**WORK ITEM**
Show all lines containing "numerators" from the data below.

--- RECORDS FOR PROCESSING ---

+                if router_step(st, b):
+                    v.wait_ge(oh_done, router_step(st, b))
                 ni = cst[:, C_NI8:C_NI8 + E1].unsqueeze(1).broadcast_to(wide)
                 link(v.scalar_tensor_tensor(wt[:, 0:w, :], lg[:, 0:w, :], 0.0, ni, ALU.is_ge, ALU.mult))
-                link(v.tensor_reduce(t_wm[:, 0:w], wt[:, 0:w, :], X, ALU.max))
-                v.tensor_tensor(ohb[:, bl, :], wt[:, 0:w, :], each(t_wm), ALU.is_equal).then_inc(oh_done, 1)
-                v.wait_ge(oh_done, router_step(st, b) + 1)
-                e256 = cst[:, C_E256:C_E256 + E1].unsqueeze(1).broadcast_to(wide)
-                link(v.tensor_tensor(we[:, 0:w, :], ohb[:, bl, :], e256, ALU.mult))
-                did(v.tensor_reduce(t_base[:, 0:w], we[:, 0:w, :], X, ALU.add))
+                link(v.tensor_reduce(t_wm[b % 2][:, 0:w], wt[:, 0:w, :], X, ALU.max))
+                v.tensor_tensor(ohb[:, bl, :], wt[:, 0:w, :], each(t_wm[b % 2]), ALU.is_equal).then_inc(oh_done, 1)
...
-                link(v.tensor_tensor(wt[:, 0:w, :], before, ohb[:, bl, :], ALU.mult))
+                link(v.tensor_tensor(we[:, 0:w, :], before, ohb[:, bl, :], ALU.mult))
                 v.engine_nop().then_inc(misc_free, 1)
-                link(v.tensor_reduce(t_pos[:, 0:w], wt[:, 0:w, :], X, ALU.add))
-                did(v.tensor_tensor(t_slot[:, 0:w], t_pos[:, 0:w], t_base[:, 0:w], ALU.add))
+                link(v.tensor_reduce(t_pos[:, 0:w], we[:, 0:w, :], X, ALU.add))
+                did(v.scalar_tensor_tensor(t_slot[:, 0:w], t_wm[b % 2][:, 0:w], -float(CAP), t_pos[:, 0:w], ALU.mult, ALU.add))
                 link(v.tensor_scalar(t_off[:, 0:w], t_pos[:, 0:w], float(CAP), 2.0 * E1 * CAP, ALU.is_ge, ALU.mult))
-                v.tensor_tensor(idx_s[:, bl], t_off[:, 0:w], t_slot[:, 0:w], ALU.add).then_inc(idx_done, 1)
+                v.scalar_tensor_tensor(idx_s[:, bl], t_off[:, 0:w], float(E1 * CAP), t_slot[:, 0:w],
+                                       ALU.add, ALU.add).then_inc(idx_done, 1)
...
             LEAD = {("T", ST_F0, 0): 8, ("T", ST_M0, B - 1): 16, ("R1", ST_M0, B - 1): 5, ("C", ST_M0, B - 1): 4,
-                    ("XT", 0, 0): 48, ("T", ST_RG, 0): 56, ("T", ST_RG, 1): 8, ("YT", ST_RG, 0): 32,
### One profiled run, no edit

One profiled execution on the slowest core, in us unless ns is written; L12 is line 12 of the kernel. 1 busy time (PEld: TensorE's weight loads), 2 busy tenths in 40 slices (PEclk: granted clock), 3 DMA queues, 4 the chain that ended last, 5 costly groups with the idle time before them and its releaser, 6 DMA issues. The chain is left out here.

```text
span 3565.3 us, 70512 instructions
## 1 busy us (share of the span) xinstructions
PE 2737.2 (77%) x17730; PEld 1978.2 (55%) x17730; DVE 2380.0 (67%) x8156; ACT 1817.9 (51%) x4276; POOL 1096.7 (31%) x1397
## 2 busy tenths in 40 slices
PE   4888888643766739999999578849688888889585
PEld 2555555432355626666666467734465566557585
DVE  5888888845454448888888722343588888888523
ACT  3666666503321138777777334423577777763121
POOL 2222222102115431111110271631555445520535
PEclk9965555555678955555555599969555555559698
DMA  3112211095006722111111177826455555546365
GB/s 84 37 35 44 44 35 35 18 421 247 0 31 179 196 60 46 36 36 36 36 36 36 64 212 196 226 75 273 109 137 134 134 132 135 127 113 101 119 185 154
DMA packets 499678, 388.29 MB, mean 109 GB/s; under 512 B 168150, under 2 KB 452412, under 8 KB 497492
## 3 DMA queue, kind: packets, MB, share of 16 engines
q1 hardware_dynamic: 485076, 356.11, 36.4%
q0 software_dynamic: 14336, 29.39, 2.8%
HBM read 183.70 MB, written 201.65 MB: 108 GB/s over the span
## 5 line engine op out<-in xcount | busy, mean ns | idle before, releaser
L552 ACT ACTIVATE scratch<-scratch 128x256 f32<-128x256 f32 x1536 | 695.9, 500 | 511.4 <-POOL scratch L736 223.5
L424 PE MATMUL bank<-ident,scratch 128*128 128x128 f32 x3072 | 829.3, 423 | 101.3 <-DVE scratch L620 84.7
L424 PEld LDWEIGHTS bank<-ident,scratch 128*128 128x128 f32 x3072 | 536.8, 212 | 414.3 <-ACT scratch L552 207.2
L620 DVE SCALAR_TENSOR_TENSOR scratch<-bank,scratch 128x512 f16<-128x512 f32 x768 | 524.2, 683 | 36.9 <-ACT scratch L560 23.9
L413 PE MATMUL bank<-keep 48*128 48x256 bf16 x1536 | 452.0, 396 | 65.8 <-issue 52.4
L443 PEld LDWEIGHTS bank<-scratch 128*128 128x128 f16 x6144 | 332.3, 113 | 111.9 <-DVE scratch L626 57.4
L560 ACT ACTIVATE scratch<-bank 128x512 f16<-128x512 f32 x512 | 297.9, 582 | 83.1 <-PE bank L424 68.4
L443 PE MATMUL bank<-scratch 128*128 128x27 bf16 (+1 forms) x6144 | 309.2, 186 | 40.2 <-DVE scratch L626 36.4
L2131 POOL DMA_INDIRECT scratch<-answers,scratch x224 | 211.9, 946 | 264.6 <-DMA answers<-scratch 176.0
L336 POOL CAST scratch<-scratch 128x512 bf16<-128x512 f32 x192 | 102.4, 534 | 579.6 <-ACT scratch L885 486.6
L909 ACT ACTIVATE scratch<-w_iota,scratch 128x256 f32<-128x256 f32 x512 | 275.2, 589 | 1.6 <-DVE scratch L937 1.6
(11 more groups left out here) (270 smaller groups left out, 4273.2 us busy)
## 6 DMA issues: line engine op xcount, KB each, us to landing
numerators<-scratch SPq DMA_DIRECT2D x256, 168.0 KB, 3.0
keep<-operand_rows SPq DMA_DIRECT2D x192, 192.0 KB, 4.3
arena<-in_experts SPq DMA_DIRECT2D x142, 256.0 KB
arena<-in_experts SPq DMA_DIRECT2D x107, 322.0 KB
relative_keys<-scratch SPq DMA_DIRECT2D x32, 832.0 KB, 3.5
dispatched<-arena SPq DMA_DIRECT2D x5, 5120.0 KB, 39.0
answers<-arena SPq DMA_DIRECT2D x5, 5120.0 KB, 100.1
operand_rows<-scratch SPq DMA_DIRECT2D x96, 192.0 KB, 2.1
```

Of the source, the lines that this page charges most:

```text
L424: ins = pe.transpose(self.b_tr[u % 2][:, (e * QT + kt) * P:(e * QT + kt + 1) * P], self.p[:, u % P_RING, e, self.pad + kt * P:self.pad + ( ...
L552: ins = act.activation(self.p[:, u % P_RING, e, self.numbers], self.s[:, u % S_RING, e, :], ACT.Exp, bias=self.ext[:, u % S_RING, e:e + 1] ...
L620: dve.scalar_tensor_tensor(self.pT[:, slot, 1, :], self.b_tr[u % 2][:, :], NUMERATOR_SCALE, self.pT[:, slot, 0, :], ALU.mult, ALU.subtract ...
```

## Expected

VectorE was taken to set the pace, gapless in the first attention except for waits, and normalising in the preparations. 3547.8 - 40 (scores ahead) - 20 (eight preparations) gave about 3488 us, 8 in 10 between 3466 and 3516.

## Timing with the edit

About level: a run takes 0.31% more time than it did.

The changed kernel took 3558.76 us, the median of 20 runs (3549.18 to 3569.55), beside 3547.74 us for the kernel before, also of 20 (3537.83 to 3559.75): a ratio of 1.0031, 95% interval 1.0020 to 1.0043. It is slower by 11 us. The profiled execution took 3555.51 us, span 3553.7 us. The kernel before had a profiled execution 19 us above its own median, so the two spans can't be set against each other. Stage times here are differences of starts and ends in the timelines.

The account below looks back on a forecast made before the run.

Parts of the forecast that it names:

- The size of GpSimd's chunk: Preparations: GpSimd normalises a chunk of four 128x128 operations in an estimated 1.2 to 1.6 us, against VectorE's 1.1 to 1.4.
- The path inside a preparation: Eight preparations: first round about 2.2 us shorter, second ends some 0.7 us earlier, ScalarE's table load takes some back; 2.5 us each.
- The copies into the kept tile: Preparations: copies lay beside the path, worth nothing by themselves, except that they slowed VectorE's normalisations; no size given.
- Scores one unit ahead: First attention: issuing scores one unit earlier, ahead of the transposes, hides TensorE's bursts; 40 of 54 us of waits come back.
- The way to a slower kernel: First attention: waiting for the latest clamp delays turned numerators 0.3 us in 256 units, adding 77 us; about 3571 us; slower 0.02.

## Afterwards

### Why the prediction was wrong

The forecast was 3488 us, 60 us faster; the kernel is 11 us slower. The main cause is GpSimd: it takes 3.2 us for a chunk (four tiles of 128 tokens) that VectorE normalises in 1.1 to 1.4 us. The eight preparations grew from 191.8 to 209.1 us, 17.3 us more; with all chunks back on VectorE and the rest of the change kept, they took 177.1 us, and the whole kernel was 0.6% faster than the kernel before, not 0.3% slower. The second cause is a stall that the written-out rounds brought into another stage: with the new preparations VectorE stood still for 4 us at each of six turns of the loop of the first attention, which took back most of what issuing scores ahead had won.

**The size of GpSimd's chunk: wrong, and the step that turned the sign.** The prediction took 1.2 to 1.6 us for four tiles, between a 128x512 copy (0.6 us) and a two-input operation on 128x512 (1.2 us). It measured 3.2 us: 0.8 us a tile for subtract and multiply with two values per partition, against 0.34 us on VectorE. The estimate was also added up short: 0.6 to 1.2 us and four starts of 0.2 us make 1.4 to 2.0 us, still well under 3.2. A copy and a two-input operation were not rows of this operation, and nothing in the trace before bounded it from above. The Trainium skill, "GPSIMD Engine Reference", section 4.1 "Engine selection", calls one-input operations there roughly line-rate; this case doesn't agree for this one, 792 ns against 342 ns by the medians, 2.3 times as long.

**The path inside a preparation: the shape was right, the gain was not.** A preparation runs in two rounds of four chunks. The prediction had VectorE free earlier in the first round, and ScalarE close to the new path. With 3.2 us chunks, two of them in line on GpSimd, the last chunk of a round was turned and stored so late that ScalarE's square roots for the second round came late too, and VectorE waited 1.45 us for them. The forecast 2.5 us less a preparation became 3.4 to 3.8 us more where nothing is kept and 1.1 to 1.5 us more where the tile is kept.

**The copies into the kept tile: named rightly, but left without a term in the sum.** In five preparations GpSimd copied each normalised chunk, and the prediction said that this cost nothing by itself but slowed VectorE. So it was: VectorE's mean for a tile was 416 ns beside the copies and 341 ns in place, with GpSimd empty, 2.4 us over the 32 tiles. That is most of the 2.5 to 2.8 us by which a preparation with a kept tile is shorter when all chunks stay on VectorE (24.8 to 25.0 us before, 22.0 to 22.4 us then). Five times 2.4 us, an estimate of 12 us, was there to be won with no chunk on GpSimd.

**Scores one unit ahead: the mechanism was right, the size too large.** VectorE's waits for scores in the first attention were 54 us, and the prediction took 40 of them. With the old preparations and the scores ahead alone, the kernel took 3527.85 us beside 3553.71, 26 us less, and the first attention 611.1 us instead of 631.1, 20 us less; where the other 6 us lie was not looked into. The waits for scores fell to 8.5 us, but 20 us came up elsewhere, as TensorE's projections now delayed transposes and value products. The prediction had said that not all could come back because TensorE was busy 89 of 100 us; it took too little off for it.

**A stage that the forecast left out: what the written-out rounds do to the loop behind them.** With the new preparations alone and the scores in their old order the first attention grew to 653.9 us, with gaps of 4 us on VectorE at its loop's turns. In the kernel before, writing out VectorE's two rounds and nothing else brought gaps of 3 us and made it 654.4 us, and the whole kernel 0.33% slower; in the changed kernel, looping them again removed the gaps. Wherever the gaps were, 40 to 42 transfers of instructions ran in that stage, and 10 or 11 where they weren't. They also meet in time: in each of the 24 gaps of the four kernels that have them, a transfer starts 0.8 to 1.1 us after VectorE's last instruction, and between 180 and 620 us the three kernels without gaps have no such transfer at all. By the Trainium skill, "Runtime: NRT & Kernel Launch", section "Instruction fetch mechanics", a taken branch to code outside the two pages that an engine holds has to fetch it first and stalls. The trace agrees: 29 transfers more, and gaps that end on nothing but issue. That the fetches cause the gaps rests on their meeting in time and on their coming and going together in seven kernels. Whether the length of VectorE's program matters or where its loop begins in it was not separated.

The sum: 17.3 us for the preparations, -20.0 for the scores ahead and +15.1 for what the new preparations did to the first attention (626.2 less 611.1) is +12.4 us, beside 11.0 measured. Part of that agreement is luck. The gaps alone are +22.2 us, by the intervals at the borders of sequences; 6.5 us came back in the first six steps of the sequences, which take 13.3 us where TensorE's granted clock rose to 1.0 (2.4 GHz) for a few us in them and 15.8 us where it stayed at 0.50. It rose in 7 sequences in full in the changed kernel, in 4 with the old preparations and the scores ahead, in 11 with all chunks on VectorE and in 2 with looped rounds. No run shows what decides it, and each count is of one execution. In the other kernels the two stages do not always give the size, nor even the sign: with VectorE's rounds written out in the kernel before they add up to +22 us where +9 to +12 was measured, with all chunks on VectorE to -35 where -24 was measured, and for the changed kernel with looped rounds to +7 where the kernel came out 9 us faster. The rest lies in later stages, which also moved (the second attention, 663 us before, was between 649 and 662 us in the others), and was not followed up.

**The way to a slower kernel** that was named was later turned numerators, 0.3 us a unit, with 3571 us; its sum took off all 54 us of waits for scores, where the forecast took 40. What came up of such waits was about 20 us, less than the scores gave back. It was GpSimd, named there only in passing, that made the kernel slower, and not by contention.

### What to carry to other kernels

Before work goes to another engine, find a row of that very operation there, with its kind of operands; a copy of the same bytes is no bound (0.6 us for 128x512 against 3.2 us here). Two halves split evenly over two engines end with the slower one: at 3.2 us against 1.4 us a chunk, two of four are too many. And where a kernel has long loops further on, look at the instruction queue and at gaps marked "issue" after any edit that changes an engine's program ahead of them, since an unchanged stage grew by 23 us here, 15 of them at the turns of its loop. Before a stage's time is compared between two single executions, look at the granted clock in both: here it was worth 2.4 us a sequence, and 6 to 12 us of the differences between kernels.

---

**REPLY TO THE TASK**
numerators<-scratch SPq DMA_DIRECT2D x256, 168.0 KB, 3.0
- The way to a slower kernel: First attention: waiting for the latest clamp delays turned numerators 0.3 us in 256 units, adding 77 us; about 3571 us; slower 0.02.
**The way to a slower kernel** that was named was later turned numerators, 0.3 us a unit, with 3571 us; its sum took off all 54 us of waits for scores, where the forecast took 40. What came up of such waits was about 20 us, less than the scores gave back. It was GpSimd, named there only in passing, that made the kernel slower, and not by contention.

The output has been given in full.